Narcissa had ongetwijfeld de tijd van haar leven. Zij en Lucius dansten de hele avond en later zag Andromeda ze ergens waar ze dachten niet op te vallen zitten, elkaar innig omhelzend en zoenend. Ze was erg blij voor haar zusje, maar toen ze haar hoorde voorstellen naar haar kamer te gaan voor meer privacy, dacht ze aan Ted. Ze miste hem. Dat gevoel werd nog meer versterkt doordat ze niemand had om mee te praten. Sirius werd door zijn moeder naar huis gestuurd nadat hij Regulus had zitten pesten en Rodolphus, Arduin, Noot en nog een stel andere mensen waarvan Andromeda vermoedde dat het Dooddoeners waren hadden te veel gedronken en verkondigden nu trots aan iedereen die het horen wilde wat voor vreselijke dingen ze hadden gedaan met Dreuzels. Andromeda had er om middernacht wel genoeg van en schuifelde tussen de mensenmassa door naar haar moeder.
'Ik ga naar bed, mompelde ze. 'Ik heb ontzettende hoofdpijn.' Dat laatste was gelogen.
'Hè, doe toch niet zo ongezellig, Andromeda,' antwoordde haar moeder geirriteerd. 'En hoe is het met die jongen, Lucius?' Maar haar dochter negeerde haar. Ze liep terug naar de deur, maar toen ze dacht eindelijk uit de overvolle, warme kamer te kunnen ontsnappen riep een bekende stem haar terug. Het was Bellatrix. Andromeda's hart ging sneller kloppen en hoewel ze het liefst hard was weg gerend leken haar voeten ineens incapabel om ook maar een stap te verzetten.
'Ik wil je spreken,' fluisterde Bellatrix en ze trok haar zus aan haar arm de gang op. 'Ben je wat wijzer geworden?' Andromeda's arm begon pijn te doen en ze deed een poging zich los te wurmen.
'Als je nu eerst eens ophoud me te pijnigen, dan praten we verder.' Bellatrix ogen fonkelden. Ze liet niet los.

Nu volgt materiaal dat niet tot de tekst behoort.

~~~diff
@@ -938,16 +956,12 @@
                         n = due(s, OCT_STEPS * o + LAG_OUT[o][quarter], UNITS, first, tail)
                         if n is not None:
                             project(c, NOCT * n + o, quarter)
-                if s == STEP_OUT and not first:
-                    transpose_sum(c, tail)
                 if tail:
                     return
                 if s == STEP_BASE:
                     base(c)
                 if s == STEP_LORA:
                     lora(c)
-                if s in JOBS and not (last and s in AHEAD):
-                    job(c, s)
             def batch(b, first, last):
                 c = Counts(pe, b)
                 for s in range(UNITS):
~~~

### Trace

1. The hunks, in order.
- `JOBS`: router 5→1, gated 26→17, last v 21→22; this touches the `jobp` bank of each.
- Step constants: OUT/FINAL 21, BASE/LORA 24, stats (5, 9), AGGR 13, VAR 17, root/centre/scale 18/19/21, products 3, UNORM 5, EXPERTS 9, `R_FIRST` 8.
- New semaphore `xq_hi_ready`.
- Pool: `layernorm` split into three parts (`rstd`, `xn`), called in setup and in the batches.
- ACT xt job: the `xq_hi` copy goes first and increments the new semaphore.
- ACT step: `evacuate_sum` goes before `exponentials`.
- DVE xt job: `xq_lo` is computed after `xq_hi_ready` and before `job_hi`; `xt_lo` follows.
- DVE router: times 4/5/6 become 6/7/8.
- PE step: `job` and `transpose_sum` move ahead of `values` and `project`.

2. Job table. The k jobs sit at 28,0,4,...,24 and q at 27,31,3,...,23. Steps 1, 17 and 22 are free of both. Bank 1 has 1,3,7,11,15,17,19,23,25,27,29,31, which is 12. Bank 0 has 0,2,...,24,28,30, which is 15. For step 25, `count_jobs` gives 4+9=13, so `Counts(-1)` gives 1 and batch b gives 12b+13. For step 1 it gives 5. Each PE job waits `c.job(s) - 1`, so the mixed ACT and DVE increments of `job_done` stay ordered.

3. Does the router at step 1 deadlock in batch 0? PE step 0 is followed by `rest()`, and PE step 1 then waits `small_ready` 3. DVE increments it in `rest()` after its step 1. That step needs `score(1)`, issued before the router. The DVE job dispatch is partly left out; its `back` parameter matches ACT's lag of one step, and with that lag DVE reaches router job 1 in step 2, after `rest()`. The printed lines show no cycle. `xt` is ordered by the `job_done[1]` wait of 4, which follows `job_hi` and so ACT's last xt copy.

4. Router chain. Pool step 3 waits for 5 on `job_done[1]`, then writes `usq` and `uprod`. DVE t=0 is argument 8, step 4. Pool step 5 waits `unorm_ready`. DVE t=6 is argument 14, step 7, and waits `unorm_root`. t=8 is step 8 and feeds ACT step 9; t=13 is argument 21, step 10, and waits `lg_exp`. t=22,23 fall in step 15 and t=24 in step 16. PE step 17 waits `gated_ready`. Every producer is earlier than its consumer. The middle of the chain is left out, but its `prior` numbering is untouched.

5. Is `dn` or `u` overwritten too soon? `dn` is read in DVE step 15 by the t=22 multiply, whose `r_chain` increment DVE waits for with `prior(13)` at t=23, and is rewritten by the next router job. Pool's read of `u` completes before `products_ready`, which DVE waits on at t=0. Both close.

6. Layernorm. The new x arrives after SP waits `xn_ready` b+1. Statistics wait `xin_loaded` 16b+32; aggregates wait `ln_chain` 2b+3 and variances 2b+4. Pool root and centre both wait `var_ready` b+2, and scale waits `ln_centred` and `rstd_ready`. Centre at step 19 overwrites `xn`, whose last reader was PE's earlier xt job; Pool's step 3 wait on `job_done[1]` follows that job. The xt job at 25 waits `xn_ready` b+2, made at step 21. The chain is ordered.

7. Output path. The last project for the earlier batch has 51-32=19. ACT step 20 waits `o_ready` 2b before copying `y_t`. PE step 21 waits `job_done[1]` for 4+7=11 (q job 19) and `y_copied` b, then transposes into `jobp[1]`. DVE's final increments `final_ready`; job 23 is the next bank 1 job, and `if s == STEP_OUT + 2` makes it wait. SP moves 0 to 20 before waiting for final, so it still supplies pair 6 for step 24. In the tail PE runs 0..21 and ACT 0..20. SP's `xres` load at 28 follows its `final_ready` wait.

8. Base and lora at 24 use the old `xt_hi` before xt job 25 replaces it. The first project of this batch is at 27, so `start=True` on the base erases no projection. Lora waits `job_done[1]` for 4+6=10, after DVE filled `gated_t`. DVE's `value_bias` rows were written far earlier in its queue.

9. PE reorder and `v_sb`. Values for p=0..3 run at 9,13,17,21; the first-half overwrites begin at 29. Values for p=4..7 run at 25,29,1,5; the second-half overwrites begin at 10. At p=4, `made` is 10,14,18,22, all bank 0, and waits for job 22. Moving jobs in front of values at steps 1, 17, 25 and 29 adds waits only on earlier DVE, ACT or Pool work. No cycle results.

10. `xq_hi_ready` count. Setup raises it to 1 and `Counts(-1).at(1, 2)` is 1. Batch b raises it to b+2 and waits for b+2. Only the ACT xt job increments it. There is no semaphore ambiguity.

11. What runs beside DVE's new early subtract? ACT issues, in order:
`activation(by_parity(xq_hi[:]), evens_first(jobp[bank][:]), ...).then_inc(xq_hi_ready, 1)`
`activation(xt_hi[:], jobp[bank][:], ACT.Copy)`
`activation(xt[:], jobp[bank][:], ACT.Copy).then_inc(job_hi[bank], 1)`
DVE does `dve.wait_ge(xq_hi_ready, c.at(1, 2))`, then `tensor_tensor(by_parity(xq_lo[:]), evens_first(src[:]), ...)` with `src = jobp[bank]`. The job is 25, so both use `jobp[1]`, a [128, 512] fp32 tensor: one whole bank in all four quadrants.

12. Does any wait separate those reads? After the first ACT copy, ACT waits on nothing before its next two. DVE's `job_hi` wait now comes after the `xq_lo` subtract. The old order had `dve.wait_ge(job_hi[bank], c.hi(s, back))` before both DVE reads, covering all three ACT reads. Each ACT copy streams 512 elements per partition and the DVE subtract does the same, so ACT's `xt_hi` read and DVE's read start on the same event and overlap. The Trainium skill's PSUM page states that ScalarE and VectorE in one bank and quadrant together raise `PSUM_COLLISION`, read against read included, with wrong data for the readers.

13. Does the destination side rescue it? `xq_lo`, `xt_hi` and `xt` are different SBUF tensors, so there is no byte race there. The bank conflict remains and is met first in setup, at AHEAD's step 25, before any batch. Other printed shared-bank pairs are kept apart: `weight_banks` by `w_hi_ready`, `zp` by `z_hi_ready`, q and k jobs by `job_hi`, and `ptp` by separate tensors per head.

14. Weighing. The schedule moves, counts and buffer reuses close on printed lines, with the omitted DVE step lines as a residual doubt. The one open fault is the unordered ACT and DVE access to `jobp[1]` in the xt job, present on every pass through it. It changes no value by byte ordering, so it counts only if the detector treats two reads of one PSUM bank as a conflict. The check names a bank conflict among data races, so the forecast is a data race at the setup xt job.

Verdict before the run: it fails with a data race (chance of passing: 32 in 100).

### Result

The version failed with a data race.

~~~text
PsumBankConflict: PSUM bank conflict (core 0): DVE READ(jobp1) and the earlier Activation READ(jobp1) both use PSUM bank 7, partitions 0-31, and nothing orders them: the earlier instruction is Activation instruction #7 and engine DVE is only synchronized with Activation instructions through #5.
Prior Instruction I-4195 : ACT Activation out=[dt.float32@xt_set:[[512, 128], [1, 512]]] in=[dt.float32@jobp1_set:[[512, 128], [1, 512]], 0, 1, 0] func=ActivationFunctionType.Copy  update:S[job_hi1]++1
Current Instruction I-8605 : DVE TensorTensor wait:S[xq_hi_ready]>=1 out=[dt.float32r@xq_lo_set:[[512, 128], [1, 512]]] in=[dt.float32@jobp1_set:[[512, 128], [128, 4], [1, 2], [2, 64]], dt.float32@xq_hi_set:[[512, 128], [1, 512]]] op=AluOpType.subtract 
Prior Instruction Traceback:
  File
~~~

'Eerst vertel je me wat je weet.'
'Ik ben je zus, niet een willekeurig slachtoffer,' zei Andromeda verontwaardigd. 'En al zou ik je iets vertellen, dan nog heb jij daar niks aan. Ik ben immers Ted's Geheimhouder niet.' Bellatrix boosaardige glimlach maakte plaats voor een blik vol rancune.
'Zou je me dan kunnen vertellen wie de Geheimhouder wel is?' Geirriteerd liet ze haar zusje los, die over haar pijnlijke bovenarm wreef, in een poging haar antwoord zo lang mogelijk uit te kunnen stellen.
'Ze zit bij de Orde,' wist Andromeda uiteindelijk moeizaam uit te brengen. Misschien zou ze zich er uit kunnen redden als ze haar antwoorden vaag wist te houden. Informatie achterhouden was toch immers niet hetzelfde als liegen.
'Daar heb ik niks aan, zus.' Bellatrix had haar stem verheven, al zou niemand haar horen met het kabaal afkomstig van het feest op de achtergrond. Niet dat iemand het ook maar iets zou kunnen schelen dat Bellatrix Andromeda dwong haar te helpen.
'Voor het geval je het nog niet weet,' vervolgde Bellatrix op kalmere toon. 'Mensen lopen er niet graag mee te koop dat ze bij de Orde zitten. Ik kèn niemand die bij de Orde zit.' Er volgde een stilte en Andromeda wist dat Bellatrix ergens aan dacht. 'Jij wel dan?' Andromeda schudde angstig haar hoofd.
'Niet echt.'
'Niet echt of echt niet?' Als de gedachte aan de Onbreekbare Eed niet in haar hoofd rond had gespookt had ze zonder twijfel glashard 'Nee' gezegd, met de mededeling dat Bellatrix haar met rust moest laten, maar gezien de omstandigheden, het feit dat haar zus waarschijnlijk allerlei duistere magie van haar meester leerde meegerekend, leek dat Andromeda niet verstandig. Ze deed haar mond aarzelend open en weer dicht. Ze had op het punt gestaan haar vriendin te verlinken. Andromeda mocht dan wel gemengde gevoelens hebben over Helena's terughoudendheid wat betreft haar lidmaatschap van de Orde, ze kon Bellatrix er toch moeilijk over vertellen? Aan de andere kant, wat zou er gebeuren als ze het niet deed? Plotseling zwaaide de deur van de woonkamer met zo'n kracht open dat Andromeda geraakt werd en tegen de muur viel.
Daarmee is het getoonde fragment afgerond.